第三九四話 シンパシー

 幼竜の姿を模った、正体不明の弱精霊。

 思いの外スムーズにその子と友好関係を結べた私は、『正体不明』という点にロマンを感じ、これを契約を結ぶ相手として定めた。

 というわけで、具体的な契約のための手順をモチャコたちに教えてもらったのだけれど。


「つまり、提供するスキルについて交渉を行って、精霊の合意が得られたらオッケー、と」

「まぁそんな感じ」

「ちなみにモチャコたちはどんなスキルを提供してるの? 付与?」

「違うよー。魔法を幾つかねー」

「精霊の属性に沿った魔法が一番好まれるわね」

「なるほど、道理だね。まぁこの子の属性は分かんないんだけど……」

「その精霊が良いって言ったのはミコトじゃん!」

「う。それはそうなんだけどね」


 好ましいのは、精霊の個性に相応しいスキルや魔法を提供すること、か。

 それは確かに、火の精霊に水の魔法を提供したところで、使いにくかったり使えなかったり、っていうのは想像に難くない。

 だったら率直に火の魔法なんかを提供したほうが、快く精霊側だって契約を受け入れてくれようってなものだろう。

 しかし、今も私の後頭部にへばりついているこの幼竜は、一体どんなスキルを好むというのか。

 まぁ幸い、スキルの種類には自信があるからね。

 一先ず色々と提案してみることにしよう。


「それじゃ、これから私が色々と魔法を披露してみせるから、気に入ったものがあったら知らせてね?」

 と、幼竜へ声を掛けると、心眼を通して了解の意が伝わってきた。

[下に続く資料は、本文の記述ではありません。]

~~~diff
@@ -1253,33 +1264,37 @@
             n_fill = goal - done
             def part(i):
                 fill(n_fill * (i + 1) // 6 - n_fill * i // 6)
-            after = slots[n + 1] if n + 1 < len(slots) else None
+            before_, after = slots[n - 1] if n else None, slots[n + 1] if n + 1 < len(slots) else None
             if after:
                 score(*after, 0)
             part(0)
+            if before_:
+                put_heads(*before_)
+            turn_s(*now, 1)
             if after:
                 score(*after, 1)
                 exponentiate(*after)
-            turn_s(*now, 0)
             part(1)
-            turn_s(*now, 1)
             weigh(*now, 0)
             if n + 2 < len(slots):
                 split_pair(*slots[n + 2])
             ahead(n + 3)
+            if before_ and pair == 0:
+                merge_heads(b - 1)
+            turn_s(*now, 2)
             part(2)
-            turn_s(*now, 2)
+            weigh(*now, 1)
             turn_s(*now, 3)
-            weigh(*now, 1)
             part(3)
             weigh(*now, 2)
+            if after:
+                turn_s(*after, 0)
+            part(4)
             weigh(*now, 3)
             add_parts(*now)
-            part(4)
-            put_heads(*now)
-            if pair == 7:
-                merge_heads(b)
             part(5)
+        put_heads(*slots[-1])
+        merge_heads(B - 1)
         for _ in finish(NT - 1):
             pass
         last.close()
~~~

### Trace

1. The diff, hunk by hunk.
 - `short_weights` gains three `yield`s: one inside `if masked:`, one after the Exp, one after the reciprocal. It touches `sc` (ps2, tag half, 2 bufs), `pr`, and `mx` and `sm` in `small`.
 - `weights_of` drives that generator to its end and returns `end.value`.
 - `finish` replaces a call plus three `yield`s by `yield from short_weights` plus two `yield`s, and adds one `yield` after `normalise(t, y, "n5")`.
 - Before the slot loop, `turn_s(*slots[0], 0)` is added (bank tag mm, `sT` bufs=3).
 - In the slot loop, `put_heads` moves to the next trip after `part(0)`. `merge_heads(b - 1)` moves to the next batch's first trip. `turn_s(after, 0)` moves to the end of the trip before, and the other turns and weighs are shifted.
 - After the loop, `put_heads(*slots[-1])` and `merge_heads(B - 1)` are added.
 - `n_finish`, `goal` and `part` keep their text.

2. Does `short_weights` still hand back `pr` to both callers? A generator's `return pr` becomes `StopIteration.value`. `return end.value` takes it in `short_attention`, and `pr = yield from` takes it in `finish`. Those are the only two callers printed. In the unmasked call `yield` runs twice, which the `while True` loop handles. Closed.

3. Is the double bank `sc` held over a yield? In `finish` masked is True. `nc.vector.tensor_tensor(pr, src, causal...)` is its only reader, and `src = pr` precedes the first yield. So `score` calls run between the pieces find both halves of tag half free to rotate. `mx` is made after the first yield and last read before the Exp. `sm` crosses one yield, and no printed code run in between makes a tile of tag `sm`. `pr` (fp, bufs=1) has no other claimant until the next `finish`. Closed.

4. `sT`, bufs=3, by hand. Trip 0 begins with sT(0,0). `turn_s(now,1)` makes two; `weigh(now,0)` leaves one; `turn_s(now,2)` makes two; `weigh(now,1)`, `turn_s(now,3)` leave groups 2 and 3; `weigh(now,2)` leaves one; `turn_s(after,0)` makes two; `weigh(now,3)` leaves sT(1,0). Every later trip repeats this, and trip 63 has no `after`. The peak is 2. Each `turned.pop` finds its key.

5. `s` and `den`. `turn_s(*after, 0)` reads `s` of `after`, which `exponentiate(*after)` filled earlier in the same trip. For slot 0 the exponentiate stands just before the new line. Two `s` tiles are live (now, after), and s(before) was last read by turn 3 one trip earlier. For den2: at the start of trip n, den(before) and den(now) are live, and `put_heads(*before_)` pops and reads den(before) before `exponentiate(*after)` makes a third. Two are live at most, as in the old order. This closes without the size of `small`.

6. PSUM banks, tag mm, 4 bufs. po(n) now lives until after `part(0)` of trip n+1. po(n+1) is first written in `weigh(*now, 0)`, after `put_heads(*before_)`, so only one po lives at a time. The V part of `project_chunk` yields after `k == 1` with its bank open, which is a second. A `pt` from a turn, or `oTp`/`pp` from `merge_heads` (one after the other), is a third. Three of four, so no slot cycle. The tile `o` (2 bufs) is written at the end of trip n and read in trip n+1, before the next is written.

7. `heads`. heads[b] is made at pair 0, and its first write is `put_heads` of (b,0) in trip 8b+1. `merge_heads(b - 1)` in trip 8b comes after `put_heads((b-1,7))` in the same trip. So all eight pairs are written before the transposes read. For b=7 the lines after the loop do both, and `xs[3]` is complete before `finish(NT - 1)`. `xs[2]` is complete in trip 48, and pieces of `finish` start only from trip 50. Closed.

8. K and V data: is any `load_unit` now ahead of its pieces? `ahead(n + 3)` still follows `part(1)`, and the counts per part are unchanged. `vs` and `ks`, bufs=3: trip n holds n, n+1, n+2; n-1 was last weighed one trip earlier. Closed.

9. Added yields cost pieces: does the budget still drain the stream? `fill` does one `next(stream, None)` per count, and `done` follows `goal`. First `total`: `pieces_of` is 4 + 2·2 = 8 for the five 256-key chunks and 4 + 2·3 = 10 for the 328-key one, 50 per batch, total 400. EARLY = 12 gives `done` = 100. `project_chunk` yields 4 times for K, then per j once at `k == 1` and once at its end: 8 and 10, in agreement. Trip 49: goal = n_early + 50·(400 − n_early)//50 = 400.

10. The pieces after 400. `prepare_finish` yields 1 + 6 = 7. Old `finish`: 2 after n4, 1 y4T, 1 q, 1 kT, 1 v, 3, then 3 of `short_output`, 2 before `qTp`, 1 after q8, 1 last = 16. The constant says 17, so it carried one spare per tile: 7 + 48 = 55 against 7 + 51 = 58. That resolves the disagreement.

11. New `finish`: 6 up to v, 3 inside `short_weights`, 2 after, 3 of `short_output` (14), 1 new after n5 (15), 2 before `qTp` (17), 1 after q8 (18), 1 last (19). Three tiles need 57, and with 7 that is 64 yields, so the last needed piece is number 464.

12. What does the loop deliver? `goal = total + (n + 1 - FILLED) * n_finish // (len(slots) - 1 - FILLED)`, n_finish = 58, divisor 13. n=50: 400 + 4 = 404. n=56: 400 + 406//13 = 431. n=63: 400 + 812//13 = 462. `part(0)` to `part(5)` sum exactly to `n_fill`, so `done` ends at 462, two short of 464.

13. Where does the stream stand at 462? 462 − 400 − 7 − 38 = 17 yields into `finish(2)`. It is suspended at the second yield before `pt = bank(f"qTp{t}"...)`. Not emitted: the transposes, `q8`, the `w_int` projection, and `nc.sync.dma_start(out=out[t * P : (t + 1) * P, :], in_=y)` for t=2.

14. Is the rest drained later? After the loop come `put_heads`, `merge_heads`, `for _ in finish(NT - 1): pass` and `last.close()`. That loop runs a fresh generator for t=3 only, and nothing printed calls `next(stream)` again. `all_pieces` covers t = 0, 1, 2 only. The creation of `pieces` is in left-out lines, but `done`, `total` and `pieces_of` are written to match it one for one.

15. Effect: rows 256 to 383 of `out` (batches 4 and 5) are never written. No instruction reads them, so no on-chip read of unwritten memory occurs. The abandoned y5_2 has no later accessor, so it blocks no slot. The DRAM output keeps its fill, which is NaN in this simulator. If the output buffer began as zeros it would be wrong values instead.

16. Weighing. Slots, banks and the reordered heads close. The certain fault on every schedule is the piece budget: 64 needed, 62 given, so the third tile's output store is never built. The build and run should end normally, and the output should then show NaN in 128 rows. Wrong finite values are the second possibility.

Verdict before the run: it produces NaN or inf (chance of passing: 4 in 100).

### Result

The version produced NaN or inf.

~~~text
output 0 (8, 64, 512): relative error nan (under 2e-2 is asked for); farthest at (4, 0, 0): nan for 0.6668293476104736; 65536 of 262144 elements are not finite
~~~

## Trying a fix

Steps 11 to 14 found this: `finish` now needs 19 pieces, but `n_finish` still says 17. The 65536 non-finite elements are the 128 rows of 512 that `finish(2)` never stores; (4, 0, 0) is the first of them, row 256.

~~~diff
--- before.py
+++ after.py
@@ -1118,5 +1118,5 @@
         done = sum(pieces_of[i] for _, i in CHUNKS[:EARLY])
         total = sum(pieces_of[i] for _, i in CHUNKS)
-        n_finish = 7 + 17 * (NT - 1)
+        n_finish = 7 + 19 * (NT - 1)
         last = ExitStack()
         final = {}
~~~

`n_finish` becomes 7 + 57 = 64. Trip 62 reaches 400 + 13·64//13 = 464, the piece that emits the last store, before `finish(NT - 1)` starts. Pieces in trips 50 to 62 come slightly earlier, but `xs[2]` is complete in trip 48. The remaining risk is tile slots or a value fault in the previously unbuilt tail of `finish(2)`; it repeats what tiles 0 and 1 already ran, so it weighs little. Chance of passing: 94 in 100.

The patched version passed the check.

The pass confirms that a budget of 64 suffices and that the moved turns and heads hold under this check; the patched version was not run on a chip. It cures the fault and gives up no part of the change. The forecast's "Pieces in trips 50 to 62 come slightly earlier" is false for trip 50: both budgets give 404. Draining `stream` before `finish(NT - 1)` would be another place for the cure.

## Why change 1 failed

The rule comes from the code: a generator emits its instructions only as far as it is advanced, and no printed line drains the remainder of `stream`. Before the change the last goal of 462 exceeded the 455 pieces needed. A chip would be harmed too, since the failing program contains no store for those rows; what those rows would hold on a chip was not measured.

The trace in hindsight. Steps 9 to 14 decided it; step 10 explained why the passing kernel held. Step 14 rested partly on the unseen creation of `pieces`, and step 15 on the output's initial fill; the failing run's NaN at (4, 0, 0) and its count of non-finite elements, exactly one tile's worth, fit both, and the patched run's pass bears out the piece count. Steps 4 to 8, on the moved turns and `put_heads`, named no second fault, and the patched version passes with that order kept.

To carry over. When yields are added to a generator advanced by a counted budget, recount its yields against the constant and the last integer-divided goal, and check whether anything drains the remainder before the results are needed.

やはり意思疎通は可能なようだ。

 取り敢えず幼竜がどんな属性を好むのか。それを調べるべく、私は様々な属性の初級魔法をパカパカと繰り出してみることに。

 火の玉を打ち出したり、水や風の刃を飛ばしたり、砂の壁を築いてみたり、光や闇の塊を発生させてみたり、自分の影をうねうね動かしてみたり、空間に足場を築いてみたり、威力の低い小爆発を見せてみたり、聖なる結界を展開して見せたり、治癒を披露したりなどなど……。


「多芸すぎない……?」

「それはいまさらー」

「ヨルミコトで見慣れちゃったわ」

 と、遠い目をするモチャコたち。

 他方で私の頭に引っ付いている幼竜はどうかと言えば、その反応は顕著なもので。

 ぺっしんぺっしんとその小さな両手で私の頭を叩きながら、おまけに尻尾で後頭部の下の方を打ち付けてくる。痛くはないが、軽い衝撃が頭を揺らしてクラクラしそうだ。

 どうやら魔法を目の当たりにし、テンションが上がっているらしい。

 っていうか、どの魔法を見せても等しく嬉しそうにするし、何なら派手なものを好む傾向が見て取れる。

 幼竜の外見にそぐわない、無邪気さからくるものだろうか。さながら花火を見て喜ぶ幼子のようである。

 だけど、派手なだけで威力も効果も低いような魔法やスキルを交渉の材料に持ち出すだなんて、そんな汚れてしまった大人みたいなことをしてちゃ、精霊はともかく師匠たちに呆れられてしまうだろう。

 なので、私から幼竜へ提供する魔法は『派手で強力なもの』が好ましいはず。


「ってわけで、こんなのどうかな?」

 私は海の彼方へ向けて手をかざすと、徐に光魔法を一つ発動したのである。

 それは、使い勝手の良い光線の魔法。要はビームである。

 かざした手のひらの少し先より発生したそれは、遥か水平線の向こうまで一直線に伸び、入道雲を鋭く突き刺した。

 我ながら、相当な長射程である。使い勝手抜群であり、威力も申し分なく。何より光魔法なので派手だ。

 きっとこの幼竜の好みにも合うだろうと、頭上の精霊に意識を向けてみれば、案の定ビッタンビッタン後頭部を尻尾で叩かれ、小さなお手々は頻りに私の頭頂部を連打している。


「気に入った?」

 と問うてみれば、愚問だと言わんばかりに初めて鳴き声を上げる精霊。

 思ったより高く、可愛らしい声でキュルゥとあざとく喉を鳴らす。あ、母性が刺激される。


 しかしそのように盛り上がる私達を、何だかまた複雑な表情で見てくるのはモチャコたちであり。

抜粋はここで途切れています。